Un virus indiqué par Secuser.com
ne figure pas dans la liste des virus détectés par
mon antivirus pourtant à jour, est-ce normal? Si une alerte vient tout juste d'être lancée
via Secuser
Alerte, il se peut que la définition du nouveau
virus ne soit pas encore disponible : patientez quelques minutes
ou quelques heures le temps que votre éditeur élabore
un antidote. Dans le cas contraire, vérifiez que le
virus n'est pas connu sous un autre nom chez votre éditeur
d'antivirus en effectuant une recherche
dans Secuser.com. Les éditeurs adoptent parfois des
noms différents pour le même virus, que vous
trouverez listés dans nos fiches virus dans la rubrique
"ALIAS".
Mon antivirus a détecté
un virus qui n'est pas référencé dans la liste
des virus de Secuser.com, est-ce normal? Les éditeurs d'antivirus adoptent parfois des noms
différents pour le même virus : vérifiez
tout d'abord que le virus n'est pas référencé
sur Secuser.com sous un autre nom en effectuant une recherche.

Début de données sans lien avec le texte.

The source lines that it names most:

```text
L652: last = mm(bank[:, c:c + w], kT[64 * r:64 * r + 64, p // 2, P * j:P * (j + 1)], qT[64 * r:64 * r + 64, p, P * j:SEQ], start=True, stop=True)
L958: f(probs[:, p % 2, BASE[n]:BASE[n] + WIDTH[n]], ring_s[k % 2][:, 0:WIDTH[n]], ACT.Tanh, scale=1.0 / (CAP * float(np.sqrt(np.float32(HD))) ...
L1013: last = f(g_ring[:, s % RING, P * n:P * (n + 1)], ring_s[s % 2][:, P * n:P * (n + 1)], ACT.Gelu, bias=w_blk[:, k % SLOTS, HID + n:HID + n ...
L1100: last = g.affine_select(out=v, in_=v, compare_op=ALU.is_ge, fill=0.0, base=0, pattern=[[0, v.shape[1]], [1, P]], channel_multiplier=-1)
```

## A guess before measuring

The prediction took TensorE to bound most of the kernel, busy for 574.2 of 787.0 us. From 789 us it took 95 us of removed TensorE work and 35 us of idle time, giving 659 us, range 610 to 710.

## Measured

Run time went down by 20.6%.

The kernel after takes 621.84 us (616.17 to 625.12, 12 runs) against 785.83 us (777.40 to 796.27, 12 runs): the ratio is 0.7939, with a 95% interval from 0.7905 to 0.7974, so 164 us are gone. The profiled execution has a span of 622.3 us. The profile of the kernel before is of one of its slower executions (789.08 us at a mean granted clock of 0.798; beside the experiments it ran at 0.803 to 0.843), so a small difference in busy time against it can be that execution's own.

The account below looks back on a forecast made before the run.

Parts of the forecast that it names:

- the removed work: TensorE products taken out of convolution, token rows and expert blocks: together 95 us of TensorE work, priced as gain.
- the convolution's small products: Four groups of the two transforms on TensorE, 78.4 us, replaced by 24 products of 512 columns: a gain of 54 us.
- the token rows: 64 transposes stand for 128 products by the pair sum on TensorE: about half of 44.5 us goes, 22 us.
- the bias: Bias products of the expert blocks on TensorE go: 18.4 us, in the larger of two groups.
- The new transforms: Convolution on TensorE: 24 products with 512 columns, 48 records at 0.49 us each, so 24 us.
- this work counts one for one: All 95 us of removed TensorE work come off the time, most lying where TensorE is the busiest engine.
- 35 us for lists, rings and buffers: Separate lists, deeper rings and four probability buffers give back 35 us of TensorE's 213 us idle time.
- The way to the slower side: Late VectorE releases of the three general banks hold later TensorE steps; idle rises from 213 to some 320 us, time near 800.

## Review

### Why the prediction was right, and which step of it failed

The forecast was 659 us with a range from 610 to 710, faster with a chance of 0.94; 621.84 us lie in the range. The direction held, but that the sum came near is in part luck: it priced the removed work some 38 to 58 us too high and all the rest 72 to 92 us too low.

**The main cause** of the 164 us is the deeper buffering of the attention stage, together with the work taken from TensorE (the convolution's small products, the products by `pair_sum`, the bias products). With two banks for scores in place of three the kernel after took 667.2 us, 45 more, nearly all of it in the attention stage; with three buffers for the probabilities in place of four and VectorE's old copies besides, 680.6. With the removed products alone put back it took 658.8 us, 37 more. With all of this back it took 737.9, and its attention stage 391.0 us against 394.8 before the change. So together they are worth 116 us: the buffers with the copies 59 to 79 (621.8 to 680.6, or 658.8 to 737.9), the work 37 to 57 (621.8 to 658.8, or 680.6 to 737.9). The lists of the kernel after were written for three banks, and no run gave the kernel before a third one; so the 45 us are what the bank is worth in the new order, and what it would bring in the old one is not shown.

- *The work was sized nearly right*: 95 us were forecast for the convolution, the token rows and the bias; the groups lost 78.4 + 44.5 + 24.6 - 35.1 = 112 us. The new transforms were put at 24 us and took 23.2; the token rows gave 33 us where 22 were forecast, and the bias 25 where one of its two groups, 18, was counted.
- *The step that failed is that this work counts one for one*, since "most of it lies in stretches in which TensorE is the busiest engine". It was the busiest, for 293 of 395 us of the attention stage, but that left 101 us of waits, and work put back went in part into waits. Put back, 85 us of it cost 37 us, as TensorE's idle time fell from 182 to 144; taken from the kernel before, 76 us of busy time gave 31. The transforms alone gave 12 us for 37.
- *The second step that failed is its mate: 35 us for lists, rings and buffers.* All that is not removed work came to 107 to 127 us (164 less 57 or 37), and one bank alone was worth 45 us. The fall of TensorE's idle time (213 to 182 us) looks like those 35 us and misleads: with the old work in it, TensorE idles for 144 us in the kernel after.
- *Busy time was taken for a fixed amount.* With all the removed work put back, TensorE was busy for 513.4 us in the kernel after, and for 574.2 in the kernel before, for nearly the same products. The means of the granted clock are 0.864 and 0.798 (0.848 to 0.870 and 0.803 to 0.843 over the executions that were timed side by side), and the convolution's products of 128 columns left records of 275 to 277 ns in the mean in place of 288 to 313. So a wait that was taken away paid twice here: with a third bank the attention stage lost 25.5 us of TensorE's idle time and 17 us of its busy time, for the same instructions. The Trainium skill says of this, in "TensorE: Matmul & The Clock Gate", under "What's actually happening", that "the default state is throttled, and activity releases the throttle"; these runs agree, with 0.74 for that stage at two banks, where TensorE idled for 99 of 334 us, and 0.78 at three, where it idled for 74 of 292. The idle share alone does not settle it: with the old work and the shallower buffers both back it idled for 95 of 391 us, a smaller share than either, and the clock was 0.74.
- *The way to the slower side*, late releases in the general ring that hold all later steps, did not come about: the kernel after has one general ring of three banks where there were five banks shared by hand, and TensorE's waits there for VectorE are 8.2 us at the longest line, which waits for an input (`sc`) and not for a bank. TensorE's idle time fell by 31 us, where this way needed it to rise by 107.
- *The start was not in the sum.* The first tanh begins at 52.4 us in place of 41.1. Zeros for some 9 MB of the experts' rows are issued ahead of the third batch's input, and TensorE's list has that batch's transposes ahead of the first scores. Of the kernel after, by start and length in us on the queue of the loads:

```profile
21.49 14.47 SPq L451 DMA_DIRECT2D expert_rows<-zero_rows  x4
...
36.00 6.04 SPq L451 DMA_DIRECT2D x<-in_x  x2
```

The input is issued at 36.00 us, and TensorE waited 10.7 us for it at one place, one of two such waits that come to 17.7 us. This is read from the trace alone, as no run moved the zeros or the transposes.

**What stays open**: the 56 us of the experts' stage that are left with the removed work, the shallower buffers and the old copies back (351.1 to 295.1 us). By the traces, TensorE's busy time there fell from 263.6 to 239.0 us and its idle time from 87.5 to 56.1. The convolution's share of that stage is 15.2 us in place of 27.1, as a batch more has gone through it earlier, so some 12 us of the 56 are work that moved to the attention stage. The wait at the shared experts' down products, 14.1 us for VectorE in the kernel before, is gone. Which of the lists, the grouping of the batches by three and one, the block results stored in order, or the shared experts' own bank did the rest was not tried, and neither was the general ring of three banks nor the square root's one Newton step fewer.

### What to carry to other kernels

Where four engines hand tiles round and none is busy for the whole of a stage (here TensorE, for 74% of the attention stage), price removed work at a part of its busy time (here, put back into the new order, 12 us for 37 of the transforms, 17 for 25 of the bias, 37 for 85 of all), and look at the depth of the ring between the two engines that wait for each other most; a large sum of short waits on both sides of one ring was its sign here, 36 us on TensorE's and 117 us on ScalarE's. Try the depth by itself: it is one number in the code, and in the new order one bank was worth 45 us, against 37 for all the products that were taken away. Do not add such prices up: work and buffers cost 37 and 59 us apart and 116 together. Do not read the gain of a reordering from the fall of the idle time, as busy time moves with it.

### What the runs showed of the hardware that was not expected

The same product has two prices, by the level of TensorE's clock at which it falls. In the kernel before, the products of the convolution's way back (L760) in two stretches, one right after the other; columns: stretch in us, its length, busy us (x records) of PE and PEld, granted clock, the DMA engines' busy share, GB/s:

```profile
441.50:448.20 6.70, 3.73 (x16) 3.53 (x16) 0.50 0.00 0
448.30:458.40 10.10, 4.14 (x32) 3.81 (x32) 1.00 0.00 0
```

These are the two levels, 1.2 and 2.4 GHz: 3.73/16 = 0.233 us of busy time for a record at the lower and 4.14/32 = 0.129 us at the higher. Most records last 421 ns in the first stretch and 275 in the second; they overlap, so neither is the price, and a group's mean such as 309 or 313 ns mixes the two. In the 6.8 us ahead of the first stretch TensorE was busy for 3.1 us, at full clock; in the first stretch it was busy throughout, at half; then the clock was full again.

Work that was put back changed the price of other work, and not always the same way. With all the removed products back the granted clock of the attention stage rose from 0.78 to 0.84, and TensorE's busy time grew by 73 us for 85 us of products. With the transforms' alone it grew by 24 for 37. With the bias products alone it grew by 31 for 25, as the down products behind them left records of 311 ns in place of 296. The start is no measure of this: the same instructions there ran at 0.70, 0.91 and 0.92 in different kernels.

S'il s'agit d'un nouveau virus, ou d'un alias non indiqué
dans nos fiches, vous pouvez nous
écrire pour nous le signaler et nous envoyer le
cas échéant un exemplaire du message infecté.
Si vous souhaitez connaître les effets d'un virus détecté
par votre antivirus mais non encore référencé
par Secuser.com, consultez la documentation de votre antivirus
qui inclue généralement une encyclopédie
des virus.
Après avoir ouvert un fichier mon
antivirus a émis une alerte indiquant qu'il contenait un
virus. Mon ordinateur est-il contaminé? Si vous avez visualisé une telle alerte c'est que votre
antivirus est équipé d'un moniteur
qui veille en permanence sur votre système. L'accès
au fichier infecté a été bloqué avant
l'exécution du virus, donc votre ordinateur n'a pas été
contaminé : votre antivirus vous a simplement informé
du caractère malveillant du fichier concerné. Supprimez
ensuite le message infecté.
Que signifie Win32 ou W32 dans le nom
complet d'un virus (par exemple Win32/Sober.Y)? La présence de Win32 ou W32 dans le nom d'un virus signifie
que ce dernier concerne les systèmes d'exploitation Windows
développés pour les ordinateurs équipés
d'un processeur 32 bits, soit les versions des années
1995-2005 (dont Windows XP). Cette notation est utilisée
pour déterminer du premier coup d'oeil quel système
un virus est capable d'infecter. Dans notre exemple Win32/Sober.Y,
il est possible de conclure que le virus Sober.Y cible les versions
récentes de Windows, donc qu'il ne peut pas s'exécuter
sur des ordinateurs fonctionnant sous des versions anciennes (dont
Windows 3.1, système 16 bits) ni sous un système d'exploitation
différent (Apple, Linux, etc.).
Mon antivirus signale la présence
d'un virus nommé Exploit. IFrame. FileDownload mais ne peut
pas l'éliminer. Que faire? Exploit.IFrame.FileDownload (également HTML/IFrame_Exploit)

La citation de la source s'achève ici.